### TASK BRIEF
Please return every line below that contains the string "xcount".

>>>

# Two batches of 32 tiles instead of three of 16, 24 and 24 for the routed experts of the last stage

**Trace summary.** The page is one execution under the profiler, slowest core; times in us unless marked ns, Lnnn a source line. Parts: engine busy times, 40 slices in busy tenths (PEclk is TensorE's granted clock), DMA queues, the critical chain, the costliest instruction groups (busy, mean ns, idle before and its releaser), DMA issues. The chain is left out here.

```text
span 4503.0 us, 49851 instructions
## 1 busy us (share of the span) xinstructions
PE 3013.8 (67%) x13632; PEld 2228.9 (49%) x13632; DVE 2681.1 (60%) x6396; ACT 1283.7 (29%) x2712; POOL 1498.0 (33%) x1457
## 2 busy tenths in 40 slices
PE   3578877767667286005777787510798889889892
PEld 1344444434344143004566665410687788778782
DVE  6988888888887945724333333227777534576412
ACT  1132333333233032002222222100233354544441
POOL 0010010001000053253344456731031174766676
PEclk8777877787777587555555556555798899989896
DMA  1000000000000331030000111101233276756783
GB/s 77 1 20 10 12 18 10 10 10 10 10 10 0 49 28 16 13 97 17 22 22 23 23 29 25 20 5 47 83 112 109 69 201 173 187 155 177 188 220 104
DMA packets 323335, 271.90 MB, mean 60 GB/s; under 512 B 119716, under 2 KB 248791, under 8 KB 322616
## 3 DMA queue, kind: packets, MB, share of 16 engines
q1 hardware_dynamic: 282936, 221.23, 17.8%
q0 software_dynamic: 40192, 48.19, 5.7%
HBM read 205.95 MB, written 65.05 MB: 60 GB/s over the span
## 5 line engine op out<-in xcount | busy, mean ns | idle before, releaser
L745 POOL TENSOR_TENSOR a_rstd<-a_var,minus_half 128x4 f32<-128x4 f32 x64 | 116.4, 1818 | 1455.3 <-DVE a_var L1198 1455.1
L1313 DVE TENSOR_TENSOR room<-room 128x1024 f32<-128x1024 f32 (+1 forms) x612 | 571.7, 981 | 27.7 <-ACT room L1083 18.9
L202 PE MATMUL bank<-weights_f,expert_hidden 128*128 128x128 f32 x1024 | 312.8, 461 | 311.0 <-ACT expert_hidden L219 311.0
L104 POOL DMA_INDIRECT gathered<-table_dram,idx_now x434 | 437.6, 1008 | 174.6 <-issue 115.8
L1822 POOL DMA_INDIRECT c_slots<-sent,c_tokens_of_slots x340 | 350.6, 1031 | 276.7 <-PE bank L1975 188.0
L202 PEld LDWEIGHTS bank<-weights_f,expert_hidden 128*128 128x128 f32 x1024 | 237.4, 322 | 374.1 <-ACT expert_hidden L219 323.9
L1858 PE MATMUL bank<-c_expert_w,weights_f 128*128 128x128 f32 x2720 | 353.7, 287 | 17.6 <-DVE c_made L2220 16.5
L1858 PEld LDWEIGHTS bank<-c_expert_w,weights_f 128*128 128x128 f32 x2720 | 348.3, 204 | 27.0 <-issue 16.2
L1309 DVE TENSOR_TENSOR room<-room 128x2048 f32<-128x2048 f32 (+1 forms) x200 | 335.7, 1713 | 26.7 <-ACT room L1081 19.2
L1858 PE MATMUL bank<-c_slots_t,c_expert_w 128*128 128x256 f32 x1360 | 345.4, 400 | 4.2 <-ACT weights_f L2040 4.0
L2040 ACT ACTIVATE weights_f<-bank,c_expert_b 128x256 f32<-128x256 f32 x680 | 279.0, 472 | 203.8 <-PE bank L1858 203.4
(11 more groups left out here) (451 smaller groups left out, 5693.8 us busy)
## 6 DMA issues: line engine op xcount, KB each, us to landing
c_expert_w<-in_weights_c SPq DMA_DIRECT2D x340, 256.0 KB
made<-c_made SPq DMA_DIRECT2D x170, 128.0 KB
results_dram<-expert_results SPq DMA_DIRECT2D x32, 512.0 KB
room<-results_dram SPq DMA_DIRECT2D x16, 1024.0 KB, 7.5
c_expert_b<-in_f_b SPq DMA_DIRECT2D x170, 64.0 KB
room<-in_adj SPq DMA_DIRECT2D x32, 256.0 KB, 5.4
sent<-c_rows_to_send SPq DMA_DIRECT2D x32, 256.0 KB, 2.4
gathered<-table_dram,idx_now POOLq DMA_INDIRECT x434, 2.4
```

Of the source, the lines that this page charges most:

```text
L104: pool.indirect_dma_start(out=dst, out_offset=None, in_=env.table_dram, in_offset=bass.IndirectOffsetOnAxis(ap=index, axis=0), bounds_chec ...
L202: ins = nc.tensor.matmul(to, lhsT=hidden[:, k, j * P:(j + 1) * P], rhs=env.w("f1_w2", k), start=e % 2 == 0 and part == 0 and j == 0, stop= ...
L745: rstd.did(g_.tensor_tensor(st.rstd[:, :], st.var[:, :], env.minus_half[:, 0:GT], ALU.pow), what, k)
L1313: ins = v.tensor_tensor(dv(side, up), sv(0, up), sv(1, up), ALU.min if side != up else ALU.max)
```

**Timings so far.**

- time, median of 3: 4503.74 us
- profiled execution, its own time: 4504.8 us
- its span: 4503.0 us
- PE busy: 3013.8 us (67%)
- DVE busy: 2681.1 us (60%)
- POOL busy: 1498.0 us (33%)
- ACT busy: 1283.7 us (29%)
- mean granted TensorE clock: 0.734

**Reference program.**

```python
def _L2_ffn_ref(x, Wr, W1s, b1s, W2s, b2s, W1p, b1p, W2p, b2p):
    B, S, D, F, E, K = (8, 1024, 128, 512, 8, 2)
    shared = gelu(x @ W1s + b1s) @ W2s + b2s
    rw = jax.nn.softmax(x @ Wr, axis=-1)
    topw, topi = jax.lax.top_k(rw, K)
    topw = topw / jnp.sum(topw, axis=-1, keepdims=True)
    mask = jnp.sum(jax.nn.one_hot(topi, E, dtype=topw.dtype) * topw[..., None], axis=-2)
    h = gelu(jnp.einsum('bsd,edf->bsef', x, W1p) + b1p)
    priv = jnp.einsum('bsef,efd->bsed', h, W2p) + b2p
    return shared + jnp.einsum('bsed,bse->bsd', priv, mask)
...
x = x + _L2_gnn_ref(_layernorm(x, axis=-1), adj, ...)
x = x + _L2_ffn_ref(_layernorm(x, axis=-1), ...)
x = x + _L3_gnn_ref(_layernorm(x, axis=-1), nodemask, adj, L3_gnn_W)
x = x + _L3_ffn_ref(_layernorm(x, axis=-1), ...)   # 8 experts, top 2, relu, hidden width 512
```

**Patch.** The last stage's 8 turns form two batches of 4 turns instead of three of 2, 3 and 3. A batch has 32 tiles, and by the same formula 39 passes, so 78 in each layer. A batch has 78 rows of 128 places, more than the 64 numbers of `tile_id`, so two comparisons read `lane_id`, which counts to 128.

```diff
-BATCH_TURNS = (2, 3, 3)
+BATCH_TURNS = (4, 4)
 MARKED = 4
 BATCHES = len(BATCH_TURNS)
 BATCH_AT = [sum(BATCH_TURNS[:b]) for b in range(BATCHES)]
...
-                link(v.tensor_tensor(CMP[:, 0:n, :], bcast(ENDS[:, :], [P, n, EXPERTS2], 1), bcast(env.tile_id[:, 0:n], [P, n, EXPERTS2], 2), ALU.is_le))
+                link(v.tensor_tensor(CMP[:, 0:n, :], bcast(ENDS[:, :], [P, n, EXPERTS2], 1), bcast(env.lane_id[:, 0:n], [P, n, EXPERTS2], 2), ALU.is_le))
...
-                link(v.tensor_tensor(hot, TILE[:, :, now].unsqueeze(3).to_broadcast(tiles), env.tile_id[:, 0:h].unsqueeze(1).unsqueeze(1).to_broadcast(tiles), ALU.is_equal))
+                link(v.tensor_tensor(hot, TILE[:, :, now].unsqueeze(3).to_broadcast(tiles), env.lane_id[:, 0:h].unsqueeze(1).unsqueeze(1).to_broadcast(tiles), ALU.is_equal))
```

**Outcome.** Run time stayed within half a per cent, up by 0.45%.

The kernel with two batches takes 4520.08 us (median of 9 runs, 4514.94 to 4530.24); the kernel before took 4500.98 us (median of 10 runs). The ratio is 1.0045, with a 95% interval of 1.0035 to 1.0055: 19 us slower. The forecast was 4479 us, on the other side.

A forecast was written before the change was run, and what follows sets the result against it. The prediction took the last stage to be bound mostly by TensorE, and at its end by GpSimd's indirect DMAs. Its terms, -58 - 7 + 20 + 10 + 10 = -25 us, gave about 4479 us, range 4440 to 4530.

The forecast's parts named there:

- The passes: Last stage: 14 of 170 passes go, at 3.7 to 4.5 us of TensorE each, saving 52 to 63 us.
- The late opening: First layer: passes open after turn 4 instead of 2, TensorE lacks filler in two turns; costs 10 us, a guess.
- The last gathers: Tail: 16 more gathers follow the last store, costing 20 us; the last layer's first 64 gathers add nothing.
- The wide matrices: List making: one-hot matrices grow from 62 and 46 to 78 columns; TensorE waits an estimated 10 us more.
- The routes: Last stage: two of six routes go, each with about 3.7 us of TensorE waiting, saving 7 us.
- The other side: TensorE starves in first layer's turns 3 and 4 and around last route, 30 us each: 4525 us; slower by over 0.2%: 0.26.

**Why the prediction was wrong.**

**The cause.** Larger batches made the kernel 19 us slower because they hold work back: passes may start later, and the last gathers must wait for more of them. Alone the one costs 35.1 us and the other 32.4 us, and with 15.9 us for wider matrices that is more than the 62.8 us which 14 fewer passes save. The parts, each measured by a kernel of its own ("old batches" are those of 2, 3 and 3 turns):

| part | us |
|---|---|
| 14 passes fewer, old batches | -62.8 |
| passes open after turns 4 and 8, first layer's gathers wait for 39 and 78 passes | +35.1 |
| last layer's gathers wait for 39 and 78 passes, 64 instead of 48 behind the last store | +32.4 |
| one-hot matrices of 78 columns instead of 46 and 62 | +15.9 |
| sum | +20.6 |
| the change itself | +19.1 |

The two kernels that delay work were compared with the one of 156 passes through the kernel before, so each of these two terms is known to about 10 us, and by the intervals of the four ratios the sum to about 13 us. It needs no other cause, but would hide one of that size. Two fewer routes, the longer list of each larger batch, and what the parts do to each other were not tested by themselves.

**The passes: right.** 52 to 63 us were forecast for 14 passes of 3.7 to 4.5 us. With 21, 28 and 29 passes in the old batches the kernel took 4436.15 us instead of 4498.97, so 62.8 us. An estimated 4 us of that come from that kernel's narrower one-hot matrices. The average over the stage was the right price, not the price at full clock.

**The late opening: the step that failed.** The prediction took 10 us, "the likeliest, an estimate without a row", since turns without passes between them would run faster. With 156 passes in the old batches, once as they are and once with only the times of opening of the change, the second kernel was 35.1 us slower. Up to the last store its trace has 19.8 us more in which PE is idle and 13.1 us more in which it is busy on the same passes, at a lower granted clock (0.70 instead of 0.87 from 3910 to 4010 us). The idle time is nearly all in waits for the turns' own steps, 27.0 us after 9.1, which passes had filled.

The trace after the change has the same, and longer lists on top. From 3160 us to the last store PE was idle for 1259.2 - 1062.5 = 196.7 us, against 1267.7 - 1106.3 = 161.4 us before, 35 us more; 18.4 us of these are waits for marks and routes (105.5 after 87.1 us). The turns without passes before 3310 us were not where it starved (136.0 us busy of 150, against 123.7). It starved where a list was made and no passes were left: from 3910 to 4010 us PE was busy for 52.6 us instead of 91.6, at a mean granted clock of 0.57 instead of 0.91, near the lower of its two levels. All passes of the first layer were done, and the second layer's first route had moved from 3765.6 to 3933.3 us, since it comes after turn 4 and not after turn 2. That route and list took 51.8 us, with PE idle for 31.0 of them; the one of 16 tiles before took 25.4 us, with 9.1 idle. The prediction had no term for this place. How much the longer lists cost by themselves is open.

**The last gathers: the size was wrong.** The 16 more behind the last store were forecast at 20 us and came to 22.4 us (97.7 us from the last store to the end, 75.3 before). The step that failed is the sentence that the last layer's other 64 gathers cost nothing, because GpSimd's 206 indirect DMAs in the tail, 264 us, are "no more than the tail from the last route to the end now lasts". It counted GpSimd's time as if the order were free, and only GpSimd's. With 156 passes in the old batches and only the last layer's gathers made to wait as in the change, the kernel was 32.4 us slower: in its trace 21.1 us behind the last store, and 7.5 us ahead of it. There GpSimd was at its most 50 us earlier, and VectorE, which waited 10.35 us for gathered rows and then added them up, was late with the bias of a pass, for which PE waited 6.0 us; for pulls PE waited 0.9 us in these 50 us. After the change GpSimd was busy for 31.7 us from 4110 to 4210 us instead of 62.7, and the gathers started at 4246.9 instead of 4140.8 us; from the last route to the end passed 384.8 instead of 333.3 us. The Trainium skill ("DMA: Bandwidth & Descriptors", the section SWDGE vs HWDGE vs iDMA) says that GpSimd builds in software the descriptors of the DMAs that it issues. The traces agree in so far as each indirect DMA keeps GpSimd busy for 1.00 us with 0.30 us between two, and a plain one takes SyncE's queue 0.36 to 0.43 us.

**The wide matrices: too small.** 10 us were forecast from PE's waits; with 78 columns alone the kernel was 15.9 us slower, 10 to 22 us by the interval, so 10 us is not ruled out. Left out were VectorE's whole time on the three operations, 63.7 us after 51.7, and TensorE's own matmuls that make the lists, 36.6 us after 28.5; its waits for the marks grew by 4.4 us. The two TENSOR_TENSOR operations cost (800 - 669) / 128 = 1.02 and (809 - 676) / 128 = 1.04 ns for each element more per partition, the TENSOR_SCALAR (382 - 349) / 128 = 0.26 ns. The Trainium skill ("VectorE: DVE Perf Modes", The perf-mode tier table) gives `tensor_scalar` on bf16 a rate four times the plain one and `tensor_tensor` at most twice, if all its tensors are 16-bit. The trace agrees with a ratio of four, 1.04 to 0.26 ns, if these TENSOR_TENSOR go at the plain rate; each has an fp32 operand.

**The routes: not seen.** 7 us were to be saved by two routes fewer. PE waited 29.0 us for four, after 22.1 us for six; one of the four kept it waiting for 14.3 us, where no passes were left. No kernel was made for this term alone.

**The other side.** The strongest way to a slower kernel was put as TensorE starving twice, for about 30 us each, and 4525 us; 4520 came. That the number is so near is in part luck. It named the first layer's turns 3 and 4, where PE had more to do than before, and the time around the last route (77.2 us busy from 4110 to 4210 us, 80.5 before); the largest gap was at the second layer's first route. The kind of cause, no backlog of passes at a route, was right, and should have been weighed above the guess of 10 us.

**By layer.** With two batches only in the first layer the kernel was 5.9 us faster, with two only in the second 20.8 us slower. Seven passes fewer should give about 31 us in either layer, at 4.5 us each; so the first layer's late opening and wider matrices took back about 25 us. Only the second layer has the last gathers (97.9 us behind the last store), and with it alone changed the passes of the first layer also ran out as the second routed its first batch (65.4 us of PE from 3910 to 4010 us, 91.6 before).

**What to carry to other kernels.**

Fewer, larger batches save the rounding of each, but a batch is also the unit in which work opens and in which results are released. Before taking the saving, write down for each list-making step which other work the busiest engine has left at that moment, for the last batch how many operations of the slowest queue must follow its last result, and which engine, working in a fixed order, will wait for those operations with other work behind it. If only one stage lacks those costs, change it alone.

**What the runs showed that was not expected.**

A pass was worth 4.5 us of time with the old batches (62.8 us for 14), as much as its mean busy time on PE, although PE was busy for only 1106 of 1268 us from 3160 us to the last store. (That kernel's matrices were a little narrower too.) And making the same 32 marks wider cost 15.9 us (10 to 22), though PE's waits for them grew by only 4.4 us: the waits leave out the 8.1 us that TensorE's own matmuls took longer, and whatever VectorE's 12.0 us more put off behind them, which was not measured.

<<<

### YOUR RESPONSE
## 5 line engine op out<-in xcount | busy, mean ns | idle before, releaser
## 6 DMA issues: line engine op xcount, KB each, us to landing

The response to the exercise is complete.